**Records shown**.
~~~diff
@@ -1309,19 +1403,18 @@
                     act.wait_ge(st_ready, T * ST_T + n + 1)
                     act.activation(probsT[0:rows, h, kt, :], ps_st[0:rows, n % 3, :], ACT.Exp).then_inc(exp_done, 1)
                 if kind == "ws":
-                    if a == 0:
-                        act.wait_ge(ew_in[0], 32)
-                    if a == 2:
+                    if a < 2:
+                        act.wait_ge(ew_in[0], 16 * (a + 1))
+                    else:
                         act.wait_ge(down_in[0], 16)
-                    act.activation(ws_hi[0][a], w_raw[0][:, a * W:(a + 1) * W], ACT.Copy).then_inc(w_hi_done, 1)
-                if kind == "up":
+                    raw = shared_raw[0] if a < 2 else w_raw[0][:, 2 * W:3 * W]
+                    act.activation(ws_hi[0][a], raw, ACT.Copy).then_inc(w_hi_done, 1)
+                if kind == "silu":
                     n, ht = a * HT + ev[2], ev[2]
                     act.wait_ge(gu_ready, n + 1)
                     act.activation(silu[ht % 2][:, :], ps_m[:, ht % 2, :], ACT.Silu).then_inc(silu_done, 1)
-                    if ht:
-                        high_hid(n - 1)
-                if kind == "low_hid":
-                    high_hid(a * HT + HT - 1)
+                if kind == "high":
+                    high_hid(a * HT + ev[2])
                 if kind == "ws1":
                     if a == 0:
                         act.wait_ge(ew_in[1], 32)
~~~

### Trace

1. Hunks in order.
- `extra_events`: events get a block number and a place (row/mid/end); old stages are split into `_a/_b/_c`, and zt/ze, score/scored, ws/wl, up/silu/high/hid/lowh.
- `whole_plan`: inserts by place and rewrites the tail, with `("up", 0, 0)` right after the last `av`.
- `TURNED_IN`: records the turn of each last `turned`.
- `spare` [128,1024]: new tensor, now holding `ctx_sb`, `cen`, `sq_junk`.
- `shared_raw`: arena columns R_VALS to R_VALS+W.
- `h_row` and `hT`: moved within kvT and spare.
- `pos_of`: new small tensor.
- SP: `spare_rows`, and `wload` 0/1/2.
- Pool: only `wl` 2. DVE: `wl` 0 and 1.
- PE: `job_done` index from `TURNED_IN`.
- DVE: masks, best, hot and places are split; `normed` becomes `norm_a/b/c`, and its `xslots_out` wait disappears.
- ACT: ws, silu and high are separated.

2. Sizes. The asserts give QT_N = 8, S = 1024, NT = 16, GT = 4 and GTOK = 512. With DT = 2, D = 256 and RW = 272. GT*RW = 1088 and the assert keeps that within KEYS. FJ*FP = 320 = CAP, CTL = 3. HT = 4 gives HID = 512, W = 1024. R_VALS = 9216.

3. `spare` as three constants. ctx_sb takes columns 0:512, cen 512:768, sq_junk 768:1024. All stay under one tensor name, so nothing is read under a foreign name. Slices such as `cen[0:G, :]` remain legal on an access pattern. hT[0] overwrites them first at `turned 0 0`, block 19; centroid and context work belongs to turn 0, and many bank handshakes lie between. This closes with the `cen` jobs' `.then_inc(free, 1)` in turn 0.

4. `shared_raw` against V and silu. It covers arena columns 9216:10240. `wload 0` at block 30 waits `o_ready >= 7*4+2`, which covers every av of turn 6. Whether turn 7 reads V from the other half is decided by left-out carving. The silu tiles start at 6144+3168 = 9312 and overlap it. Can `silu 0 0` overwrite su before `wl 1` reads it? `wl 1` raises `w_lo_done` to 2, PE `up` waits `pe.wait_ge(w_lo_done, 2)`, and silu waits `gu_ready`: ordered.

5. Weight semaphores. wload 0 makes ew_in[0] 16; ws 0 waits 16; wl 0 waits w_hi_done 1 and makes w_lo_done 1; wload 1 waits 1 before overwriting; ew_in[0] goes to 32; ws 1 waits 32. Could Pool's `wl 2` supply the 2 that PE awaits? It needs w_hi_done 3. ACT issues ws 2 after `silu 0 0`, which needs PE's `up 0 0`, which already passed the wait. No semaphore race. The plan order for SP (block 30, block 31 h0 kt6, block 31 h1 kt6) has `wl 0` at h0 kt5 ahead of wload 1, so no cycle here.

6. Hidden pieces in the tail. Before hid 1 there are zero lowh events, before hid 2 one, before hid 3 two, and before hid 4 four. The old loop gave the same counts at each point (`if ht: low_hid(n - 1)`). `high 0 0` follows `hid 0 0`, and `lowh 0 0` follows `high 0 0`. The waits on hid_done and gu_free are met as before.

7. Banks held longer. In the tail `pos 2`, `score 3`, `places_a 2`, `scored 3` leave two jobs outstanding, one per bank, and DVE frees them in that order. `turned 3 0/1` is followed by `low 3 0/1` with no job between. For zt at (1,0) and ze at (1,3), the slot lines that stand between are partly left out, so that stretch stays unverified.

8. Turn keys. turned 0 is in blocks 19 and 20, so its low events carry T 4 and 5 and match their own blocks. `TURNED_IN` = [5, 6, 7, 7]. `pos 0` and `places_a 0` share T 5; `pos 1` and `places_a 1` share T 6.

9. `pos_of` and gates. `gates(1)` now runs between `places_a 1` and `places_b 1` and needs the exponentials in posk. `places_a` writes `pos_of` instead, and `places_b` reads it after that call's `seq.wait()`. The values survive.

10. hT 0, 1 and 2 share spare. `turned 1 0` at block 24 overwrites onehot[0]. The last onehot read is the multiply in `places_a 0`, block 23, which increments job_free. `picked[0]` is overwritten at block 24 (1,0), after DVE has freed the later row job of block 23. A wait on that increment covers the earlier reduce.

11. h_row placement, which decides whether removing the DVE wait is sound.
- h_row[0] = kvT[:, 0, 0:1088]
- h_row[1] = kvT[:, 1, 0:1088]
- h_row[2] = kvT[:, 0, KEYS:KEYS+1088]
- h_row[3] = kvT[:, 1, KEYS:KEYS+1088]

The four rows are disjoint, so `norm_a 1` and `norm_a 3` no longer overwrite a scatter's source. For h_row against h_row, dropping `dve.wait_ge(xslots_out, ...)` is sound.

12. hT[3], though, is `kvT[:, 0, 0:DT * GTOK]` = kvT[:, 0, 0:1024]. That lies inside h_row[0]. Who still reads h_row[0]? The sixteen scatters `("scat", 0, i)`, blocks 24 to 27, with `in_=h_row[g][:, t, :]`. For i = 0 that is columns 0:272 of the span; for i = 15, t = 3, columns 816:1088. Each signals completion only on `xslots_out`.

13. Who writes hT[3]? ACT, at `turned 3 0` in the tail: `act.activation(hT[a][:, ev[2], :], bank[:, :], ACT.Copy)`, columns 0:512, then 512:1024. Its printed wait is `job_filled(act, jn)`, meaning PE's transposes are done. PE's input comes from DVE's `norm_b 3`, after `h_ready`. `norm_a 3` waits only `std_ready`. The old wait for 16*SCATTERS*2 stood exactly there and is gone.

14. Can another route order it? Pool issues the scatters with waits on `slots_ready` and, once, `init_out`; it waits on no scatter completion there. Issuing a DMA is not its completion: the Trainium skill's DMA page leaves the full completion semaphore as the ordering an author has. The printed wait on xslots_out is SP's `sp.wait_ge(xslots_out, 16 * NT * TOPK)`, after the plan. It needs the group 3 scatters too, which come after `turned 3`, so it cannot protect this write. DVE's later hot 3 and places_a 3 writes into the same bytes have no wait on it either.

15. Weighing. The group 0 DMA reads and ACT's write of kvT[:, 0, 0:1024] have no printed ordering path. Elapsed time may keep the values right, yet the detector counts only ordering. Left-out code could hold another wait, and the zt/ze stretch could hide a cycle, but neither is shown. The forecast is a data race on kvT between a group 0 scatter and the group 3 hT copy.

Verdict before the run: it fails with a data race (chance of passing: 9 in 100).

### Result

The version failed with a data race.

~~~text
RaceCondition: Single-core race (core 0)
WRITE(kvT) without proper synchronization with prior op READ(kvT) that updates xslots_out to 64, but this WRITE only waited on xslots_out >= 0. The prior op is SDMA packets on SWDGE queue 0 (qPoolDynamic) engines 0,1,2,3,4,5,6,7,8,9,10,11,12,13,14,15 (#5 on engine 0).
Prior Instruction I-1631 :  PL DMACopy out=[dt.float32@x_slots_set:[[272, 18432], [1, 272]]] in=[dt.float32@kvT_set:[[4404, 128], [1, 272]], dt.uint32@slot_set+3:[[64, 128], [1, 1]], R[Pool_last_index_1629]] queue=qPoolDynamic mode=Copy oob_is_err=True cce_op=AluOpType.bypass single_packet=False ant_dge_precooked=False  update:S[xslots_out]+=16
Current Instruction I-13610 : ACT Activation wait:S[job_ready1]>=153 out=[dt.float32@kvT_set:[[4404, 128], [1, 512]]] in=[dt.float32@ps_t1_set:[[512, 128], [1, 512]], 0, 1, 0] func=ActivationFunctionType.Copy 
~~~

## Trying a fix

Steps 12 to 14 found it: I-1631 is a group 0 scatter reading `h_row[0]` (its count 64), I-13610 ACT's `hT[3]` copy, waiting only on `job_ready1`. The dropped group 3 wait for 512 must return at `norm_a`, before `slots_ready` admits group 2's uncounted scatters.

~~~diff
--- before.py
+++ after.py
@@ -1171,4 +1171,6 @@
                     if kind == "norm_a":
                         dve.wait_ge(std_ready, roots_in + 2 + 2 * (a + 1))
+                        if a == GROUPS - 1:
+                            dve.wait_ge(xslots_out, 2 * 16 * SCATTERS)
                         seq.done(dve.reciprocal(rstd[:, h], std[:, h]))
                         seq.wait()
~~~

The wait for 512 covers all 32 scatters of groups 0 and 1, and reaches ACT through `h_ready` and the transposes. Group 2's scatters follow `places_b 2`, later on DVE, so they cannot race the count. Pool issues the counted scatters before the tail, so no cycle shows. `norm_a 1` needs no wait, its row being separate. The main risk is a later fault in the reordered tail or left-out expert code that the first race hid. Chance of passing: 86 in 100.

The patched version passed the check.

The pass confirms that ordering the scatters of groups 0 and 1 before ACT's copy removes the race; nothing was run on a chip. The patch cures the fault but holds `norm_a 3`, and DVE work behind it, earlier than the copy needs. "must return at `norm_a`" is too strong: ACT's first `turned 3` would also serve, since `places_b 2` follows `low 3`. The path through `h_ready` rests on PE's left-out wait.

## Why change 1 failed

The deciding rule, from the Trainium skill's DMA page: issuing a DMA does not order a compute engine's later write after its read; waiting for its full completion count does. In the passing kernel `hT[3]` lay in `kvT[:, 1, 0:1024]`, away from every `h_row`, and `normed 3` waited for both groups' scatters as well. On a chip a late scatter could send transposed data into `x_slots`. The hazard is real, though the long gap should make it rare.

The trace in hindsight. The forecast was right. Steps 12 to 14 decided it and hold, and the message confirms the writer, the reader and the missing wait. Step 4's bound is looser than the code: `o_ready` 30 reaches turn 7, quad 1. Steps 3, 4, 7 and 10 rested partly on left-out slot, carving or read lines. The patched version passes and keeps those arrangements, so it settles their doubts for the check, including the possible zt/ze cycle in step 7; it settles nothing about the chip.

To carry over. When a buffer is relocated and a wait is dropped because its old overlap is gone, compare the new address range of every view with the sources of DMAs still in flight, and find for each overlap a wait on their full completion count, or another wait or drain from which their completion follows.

**Problem details**. State the number of lines in the listing above that include "stretch", and add nothing else.

**Answer space**. 2